> EXERCISE DESCRIPTION
In the listing that follows, locate the line containing "1. The diff, hunk by hunk." and the line containing "b) are named.". Retype exactly those two lines and every line between them, and nothing more.

> DATA FOR REVIEW
______________________________
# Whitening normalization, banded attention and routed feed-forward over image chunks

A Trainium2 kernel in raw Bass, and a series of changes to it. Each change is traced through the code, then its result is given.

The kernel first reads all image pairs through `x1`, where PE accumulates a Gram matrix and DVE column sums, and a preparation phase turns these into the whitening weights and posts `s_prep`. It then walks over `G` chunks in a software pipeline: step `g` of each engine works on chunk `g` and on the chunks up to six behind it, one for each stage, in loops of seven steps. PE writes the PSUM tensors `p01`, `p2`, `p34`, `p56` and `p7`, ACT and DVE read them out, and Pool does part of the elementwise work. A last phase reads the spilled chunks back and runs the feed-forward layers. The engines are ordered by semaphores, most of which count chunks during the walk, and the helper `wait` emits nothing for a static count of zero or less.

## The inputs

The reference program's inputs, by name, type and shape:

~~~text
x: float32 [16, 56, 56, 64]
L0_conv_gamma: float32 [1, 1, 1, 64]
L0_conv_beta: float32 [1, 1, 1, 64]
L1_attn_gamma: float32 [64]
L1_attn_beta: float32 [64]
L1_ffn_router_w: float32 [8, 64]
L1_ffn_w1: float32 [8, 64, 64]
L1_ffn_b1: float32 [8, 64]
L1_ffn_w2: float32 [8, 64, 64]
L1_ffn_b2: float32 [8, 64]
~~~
______________________________
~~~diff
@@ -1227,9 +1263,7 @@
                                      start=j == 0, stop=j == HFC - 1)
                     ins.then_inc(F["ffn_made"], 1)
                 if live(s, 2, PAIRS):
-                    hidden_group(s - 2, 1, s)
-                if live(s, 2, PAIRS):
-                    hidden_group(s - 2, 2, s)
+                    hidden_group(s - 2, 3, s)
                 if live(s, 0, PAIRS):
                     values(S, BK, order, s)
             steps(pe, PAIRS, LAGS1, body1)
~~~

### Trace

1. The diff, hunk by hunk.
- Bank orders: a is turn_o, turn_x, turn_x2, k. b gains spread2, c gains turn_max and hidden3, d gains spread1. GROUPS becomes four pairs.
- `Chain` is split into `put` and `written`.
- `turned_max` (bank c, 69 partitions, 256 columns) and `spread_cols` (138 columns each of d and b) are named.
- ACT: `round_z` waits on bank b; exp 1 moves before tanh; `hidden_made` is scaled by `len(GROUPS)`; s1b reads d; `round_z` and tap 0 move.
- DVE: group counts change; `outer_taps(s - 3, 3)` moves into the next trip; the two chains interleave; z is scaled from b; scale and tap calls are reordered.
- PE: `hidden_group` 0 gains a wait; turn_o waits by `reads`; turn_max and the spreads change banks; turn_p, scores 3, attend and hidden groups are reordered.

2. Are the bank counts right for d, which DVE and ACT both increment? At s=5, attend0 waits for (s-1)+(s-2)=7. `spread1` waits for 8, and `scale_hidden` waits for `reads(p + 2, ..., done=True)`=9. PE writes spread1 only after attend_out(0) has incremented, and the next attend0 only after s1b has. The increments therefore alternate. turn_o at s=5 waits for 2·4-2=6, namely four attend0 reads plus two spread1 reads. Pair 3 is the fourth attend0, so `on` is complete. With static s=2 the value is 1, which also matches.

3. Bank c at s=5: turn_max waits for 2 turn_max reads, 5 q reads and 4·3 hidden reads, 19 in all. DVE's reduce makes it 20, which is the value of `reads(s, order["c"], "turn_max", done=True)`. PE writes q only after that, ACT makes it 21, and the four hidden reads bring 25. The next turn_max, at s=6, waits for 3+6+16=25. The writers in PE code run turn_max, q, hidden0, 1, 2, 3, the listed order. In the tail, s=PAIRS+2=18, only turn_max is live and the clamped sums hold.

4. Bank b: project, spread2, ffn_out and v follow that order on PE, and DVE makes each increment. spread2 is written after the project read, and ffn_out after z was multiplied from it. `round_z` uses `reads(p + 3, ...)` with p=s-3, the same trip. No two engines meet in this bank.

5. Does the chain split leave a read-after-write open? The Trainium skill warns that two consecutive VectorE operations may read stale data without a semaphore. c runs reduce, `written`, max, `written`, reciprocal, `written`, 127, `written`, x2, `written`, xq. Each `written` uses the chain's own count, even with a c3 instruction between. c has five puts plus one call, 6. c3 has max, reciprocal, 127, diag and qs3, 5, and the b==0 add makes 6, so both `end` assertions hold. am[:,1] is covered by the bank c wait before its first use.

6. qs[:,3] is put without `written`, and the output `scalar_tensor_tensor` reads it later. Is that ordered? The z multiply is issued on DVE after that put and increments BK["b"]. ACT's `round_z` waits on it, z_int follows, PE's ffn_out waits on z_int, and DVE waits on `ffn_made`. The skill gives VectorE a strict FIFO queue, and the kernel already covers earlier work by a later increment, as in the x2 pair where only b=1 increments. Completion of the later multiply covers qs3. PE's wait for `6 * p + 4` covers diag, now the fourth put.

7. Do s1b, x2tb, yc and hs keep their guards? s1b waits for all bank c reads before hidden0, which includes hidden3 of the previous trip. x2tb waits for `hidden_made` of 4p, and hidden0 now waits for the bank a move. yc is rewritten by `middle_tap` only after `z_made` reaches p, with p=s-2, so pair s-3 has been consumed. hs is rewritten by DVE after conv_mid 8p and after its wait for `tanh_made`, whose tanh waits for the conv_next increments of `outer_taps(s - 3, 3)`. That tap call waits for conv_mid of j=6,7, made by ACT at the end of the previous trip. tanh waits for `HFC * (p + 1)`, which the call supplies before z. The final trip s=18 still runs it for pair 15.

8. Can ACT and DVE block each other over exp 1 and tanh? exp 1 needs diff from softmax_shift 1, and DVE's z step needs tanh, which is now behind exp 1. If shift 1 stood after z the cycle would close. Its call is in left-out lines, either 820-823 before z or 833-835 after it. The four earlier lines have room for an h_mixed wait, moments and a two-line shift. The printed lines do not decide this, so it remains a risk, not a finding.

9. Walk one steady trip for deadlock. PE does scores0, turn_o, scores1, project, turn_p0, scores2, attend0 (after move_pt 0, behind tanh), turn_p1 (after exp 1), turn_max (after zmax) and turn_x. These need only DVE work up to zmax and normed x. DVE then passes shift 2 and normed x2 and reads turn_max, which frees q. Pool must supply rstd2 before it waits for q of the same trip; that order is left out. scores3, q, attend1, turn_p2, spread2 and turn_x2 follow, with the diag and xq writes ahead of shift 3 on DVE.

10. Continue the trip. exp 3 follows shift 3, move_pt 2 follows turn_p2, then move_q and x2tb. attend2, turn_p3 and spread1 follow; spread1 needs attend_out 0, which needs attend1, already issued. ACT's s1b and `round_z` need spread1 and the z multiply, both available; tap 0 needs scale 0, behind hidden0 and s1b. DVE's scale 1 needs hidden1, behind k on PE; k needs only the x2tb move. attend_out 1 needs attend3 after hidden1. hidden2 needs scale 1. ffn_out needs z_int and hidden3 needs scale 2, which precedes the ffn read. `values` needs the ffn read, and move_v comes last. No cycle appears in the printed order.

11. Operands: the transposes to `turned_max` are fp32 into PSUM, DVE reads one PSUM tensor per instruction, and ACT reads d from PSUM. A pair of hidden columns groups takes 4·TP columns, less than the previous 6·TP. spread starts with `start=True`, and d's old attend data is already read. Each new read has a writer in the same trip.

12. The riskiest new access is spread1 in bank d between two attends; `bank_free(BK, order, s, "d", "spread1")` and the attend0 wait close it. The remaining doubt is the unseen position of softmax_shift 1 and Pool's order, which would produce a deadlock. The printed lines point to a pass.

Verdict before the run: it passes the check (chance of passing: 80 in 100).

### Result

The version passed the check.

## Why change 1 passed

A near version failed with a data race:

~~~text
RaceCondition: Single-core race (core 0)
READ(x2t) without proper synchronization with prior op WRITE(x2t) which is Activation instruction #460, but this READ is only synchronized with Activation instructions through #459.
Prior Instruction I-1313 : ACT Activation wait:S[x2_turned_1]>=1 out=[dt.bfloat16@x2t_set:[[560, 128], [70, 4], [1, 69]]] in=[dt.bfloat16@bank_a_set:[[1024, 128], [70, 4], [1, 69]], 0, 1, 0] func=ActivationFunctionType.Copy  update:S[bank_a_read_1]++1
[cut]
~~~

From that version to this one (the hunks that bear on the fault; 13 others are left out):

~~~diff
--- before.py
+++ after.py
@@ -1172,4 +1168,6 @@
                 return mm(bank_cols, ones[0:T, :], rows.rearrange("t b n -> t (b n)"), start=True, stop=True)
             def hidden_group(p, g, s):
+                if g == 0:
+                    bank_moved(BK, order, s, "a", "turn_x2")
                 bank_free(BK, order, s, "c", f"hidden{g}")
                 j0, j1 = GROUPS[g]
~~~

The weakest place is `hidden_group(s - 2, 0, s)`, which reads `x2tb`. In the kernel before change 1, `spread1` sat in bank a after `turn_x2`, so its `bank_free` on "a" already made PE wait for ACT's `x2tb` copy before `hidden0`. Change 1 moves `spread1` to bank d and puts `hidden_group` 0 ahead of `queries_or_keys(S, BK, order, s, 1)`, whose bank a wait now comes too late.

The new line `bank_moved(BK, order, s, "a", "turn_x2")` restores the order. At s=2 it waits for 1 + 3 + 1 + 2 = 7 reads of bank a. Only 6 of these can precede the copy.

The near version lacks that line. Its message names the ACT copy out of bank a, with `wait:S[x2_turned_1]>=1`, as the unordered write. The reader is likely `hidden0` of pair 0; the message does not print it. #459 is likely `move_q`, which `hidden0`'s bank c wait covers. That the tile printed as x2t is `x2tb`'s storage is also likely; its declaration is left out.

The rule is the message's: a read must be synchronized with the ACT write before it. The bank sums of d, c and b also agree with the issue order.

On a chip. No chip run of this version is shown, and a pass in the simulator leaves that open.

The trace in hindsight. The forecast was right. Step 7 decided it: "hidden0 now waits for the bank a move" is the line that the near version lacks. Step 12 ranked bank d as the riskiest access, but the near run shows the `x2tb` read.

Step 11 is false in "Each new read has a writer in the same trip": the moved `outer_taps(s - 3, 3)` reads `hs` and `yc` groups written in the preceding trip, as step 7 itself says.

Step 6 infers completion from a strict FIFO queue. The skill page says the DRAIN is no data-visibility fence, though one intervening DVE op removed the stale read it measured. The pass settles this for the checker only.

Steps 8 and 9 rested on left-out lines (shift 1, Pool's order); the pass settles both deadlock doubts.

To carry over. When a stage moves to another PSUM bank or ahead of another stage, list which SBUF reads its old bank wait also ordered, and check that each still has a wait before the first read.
______________________________
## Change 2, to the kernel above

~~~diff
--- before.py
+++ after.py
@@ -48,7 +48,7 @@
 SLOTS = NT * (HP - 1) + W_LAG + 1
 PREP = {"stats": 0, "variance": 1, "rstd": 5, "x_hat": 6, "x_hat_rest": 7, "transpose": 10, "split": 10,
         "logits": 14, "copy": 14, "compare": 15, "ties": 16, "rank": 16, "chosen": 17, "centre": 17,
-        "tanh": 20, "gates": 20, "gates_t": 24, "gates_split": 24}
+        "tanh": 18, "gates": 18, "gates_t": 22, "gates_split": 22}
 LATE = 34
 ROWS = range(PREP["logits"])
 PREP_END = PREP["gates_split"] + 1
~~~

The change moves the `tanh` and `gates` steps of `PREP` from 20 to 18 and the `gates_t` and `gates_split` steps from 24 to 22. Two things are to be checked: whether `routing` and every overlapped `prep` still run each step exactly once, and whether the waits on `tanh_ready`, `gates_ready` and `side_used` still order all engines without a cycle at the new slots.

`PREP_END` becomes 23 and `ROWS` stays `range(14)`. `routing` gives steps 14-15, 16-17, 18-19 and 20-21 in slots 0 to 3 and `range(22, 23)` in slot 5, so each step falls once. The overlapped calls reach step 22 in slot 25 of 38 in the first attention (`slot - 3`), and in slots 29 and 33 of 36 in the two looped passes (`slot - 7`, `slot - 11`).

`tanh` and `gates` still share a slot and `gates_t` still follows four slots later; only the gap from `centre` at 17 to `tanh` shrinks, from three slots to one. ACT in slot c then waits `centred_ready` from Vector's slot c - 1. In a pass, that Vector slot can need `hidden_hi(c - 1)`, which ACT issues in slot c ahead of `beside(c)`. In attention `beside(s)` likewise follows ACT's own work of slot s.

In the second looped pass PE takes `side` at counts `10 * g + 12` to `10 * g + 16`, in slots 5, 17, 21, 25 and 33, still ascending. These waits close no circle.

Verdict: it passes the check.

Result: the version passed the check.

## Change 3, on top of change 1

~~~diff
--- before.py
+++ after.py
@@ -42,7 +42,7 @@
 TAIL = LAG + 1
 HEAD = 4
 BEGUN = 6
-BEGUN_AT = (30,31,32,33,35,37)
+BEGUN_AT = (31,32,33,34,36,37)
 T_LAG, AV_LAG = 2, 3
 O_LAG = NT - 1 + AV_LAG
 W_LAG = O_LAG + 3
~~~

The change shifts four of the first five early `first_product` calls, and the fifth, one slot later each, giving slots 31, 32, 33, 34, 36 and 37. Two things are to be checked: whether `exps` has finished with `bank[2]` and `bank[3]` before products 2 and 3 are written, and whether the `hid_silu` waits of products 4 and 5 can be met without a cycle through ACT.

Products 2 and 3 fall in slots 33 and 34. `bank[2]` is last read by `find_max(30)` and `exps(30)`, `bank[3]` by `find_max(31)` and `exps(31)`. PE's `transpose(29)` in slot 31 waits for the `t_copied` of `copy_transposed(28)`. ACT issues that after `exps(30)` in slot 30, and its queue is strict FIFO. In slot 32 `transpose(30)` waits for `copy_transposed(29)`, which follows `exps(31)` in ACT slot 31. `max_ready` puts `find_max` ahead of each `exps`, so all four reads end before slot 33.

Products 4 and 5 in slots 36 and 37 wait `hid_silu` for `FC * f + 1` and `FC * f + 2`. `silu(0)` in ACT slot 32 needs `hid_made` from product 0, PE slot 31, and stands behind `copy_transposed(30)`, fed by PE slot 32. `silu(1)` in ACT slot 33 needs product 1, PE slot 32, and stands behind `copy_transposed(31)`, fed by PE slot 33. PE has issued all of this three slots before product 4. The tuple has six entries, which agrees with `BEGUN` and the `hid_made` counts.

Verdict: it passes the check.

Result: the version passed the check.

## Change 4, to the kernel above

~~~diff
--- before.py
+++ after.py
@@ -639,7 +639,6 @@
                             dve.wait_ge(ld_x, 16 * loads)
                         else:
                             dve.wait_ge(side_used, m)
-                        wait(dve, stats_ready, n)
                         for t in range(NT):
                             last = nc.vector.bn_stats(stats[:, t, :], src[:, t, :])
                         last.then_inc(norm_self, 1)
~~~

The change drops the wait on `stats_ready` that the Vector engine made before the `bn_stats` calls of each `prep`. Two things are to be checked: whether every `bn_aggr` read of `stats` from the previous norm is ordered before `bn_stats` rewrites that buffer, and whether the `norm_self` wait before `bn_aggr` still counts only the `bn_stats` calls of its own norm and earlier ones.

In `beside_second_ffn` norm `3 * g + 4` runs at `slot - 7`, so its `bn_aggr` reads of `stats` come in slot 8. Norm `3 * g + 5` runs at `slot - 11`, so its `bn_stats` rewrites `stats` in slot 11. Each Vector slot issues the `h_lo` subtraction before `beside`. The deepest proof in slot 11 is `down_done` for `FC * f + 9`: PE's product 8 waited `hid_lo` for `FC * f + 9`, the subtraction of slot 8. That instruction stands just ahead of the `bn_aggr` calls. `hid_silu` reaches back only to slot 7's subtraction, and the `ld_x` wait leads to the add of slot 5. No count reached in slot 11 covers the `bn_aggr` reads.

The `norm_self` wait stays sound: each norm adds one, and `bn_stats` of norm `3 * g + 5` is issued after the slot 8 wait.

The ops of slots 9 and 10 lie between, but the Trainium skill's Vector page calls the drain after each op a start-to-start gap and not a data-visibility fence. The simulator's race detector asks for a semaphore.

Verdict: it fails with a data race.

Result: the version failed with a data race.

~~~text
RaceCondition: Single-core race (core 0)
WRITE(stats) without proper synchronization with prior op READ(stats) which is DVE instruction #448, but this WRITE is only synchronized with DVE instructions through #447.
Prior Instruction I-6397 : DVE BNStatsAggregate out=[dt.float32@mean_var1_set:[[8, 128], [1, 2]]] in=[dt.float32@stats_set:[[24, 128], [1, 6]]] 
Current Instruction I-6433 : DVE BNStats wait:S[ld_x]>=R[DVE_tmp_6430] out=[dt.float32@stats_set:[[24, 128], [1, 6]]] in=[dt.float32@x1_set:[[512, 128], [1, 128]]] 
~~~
______________________________
> YOUR RESPONSE
1. The diff, hunk by hunk.
- Bank orders: a is turn_o, turn_x, turn_x2, k. b gains spread2, c gains turn_max and hidden3, d gains spread1. GROUPS becomes four pairs.
- `Chain` is split into `put` and `written`.
- `turned_max` (bank c, 69 partitions, 256 columns) and `spread_cols` (138 columns each of d and b) are named.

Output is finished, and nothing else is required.